**What the exercise asks**
Could you set down exactly the lines of the data below, starting at the one that holds "2. Trip count." and ending at the one that holds "before any read.", both included, and only those?

*** Study material ***

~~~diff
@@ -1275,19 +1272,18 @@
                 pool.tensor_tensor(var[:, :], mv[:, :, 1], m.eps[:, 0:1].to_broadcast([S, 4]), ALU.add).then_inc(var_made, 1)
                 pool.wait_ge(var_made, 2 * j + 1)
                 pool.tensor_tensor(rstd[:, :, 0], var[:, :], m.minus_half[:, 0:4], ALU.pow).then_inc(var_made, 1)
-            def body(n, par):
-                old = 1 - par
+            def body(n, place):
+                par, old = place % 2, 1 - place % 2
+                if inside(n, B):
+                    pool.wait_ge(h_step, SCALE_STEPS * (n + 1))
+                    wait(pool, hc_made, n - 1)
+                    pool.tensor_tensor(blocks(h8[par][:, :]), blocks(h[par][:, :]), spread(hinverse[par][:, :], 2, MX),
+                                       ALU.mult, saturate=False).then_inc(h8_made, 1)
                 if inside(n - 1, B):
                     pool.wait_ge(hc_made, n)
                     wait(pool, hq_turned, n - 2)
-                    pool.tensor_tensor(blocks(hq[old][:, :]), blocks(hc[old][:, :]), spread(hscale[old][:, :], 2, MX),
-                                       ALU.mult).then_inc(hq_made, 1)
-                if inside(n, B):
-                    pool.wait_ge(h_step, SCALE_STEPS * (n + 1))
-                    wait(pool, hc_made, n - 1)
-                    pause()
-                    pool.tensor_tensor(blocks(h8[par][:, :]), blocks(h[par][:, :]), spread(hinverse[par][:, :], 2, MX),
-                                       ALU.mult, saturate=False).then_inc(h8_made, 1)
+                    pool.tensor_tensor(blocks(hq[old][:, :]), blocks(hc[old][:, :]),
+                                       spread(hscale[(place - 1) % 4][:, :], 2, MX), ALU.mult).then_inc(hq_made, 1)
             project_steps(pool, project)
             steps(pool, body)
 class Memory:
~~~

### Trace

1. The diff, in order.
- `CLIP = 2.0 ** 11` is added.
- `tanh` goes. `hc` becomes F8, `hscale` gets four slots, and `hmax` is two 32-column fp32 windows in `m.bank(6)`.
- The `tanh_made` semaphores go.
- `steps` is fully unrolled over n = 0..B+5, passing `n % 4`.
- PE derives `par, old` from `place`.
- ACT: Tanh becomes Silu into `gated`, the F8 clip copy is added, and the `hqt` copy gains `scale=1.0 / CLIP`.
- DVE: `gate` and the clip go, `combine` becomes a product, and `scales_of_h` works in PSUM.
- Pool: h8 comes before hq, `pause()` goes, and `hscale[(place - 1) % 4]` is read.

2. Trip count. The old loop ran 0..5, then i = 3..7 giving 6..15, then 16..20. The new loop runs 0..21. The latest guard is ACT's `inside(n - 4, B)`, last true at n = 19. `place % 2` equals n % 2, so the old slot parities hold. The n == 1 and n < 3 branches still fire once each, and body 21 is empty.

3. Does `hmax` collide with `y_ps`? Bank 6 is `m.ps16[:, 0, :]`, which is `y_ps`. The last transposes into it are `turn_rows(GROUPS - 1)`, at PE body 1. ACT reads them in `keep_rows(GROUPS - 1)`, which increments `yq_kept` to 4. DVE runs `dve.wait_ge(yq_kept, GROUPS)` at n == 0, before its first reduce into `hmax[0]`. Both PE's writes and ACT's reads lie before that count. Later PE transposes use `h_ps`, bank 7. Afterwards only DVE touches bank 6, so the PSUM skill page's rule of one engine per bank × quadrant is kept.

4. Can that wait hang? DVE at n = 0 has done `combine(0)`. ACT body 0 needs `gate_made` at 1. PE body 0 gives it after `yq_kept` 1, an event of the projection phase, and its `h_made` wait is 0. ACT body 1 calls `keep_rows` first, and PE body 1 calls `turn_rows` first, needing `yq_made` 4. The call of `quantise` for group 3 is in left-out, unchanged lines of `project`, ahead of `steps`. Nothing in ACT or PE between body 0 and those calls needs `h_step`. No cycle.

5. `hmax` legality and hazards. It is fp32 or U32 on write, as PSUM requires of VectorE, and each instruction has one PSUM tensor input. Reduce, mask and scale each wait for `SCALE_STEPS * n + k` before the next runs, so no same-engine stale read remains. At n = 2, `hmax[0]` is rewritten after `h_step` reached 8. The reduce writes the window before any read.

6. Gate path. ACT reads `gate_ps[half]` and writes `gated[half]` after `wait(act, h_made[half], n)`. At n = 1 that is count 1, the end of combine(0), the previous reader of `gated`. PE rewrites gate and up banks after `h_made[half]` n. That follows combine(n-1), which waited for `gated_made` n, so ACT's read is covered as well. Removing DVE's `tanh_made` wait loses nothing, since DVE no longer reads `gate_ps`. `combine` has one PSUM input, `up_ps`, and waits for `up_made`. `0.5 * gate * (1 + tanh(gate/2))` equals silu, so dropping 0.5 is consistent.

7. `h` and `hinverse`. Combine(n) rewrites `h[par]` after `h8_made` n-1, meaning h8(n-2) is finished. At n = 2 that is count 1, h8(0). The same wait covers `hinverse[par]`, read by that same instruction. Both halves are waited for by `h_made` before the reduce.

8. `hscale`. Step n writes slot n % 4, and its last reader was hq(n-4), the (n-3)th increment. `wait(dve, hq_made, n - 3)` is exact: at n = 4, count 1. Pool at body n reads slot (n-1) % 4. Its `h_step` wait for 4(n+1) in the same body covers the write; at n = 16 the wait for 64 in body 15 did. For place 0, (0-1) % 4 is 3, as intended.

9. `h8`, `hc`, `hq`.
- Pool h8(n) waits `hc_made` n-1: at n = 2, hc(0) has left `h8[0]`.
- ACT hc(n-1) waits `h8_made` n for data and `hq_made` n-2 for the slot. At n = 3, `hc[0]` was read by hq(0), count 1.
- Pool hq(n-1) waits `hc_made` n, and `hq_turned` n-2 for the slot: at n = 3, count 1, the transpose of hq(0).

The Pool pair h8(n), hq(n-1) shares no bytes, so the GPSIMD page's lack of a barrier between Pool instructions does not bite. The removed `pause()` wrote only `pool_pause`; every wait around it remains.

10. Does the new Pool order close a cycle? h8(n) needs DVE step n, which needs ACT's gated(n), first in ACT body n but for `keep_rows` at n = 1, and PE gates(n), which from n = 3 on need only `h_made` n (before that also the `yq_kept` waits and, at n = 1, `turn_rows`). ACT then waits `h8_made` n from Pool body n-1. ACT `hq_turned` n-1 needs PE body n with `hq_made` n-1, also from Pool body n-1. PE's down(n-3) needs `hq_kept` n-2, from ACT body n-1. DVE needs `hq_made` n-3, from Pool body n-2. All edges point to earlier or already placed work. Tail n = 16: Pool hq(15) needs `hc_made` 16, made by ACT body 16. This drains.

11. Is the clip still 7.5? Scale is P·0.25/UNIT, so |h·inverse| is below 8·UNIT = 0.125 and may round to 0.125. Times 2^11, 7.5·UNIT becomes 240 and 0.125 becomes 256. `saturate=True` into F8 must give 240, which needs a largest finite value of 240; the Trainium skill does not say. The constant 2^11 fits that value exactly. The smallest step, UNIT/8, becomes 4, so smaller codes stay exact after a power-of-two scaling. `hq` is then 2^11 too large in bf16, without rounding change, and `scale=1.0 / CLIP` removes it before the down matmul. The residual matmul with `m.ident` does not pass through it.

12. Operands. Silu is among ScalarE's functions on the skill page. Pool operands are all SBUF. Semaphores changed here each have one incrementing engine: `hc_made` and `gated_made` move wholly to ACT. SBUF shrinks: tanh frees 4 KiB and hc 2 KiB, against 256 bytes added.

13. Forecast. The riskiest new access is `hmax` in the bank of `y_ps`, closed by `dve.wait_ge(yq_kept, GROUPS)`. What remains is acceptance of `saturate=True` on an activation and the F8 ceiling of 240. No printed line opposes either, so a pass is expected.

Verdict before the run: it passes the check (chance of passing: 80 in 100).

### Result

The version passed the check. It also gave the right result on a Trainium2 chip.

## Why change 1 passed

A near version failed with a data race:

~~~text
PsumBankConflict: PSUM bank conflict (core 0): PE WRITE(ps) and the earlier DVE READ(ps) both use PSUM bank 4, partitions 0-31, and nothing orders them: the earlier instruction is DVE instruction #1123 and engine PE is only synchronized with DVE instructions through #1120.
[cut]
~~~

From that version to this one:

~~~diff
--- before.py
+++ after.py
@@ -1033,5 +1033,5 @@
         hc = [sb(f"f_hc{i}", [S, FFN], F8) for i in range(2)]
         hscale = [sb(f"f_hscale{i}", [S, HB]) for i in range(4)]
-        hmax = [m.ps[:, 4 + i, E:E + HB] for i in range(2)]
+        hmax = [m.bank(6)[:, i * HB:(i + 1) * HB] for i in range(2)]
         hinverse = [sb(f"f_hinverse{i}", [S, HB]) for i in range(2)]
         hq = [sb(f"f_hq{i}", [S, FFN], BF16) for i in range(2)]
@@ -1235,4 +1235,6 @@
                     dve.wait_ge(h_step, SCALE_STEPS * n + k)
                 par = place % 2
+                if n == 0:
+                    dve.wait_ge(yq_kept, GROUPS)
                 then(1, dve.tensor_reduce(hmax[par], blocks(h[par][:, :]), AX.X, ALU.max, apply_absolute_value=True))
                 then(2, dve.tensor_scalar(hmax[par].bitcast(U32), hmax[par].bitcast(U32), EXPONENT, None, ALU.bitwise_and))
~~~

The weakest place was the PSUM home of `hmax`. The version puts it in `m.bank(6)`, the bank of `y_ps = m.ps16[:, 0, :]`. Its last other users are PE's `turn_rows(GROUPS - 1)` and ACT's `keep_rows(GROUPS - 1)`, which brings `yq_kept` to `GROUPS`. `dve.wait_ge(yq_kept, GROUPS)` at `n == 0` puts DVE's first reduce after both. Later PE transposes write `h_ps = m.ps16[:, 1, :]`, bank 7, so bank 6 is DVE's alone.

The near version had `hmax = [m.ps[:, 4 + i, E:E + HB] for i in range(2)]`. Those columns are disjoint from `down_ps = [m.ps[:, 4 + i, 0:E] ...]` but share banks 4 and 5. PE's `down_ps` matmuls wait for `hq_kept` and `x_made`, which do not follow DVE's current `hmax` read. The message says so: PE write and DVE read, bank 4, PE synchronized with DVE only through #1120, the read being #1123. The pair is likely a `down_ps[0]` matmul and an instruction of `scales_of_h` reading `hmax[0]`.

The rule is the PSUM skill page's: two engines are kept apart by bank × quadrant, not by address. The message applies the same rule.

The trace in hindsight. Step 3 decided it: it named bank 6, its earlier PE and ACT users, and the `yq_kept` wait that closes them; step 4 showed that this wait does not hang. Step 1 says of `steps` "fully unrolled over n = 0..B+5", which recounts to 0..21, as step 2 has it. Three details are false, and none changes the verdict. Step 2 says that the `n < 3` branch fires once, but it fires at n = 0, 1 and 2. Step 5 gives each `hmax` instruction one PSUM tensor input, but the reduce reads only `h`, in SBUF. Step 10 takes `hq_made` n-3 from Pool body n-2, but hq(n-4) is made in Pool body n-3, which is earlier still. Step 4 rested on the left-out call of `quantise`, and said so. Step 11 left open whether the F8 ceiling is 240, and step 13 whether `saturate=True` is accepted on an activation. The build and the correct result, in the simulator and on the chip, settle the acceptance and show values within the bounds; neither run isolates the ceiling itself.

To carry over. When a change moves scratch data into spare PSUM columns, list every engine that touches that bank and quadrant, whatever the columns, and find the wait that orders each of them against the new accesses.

*** End of Study material ***

**Solution below**
2. Trip count. The old loop ran 0..5, then i = 3..7 giving 6..15, then 16..20. The new loop runs 0..21. The latest guard is ACT's `inside(n - 4, B)`, last true at n = 19. `place % 2` equals n % 2, so the old slot parities hold. The n == 1 and n < 3 branches still fire once each, and body 21 is empty.

3. Does `hmax` collide with `y_ps`? Bank 6 is `m.ps16[:, 0, :]`, which is `y_ps`. The last transposes into it are `turn_rows(GROUPS - 1)`, at PE body 1. ACT reads them in `keep_rows(GROUPS - 1)`, which increments `yq_kept` to 4. DVE runs `dve.wait_ge(yq_kept, GROUPS)` at n == 0, before its first reduce into `hmax[0]`. Both PE's writes and ACT's reads lie before that count. Later PE transposes use `h_ps`, bank 7. Afterwards only DVE touches bank 6, so the PSUM skill page's rule of one engine per bank × quadrant is kept.

4. Can that wait hang? DVE at n = 0 has done `combine(0)`. ACT body 0 needs `gate_made` at 1. PE body 0 gives it after `yq_kept` 1, an event of the projection phase, and its `h_made` wait is 0. ACT body 1 calls `keep_rows` first, and PE body 1 calls `turn_rows` first, needing `yq_made` 4. The call of `quantise` for group 3 is in left-out, unchanged lines of `project`, ahead of `steps`. Nothing in ACT or PE between body 0 and those calls needs `h_step`. No cycle.

5. `hmax` legality and hazards. It is fp32 or U32 on write, as PSUM requires of VectorE, and each instruction has one PSUM tensor input. Reduce, mask and scale each wait for `SCALE_STEPS * n + k` before the next runs, so no same-engine stale read remains. At n = 2, `hmax[0]` is rewritten after `h_step` reached 8. The reduce writes the window before any read.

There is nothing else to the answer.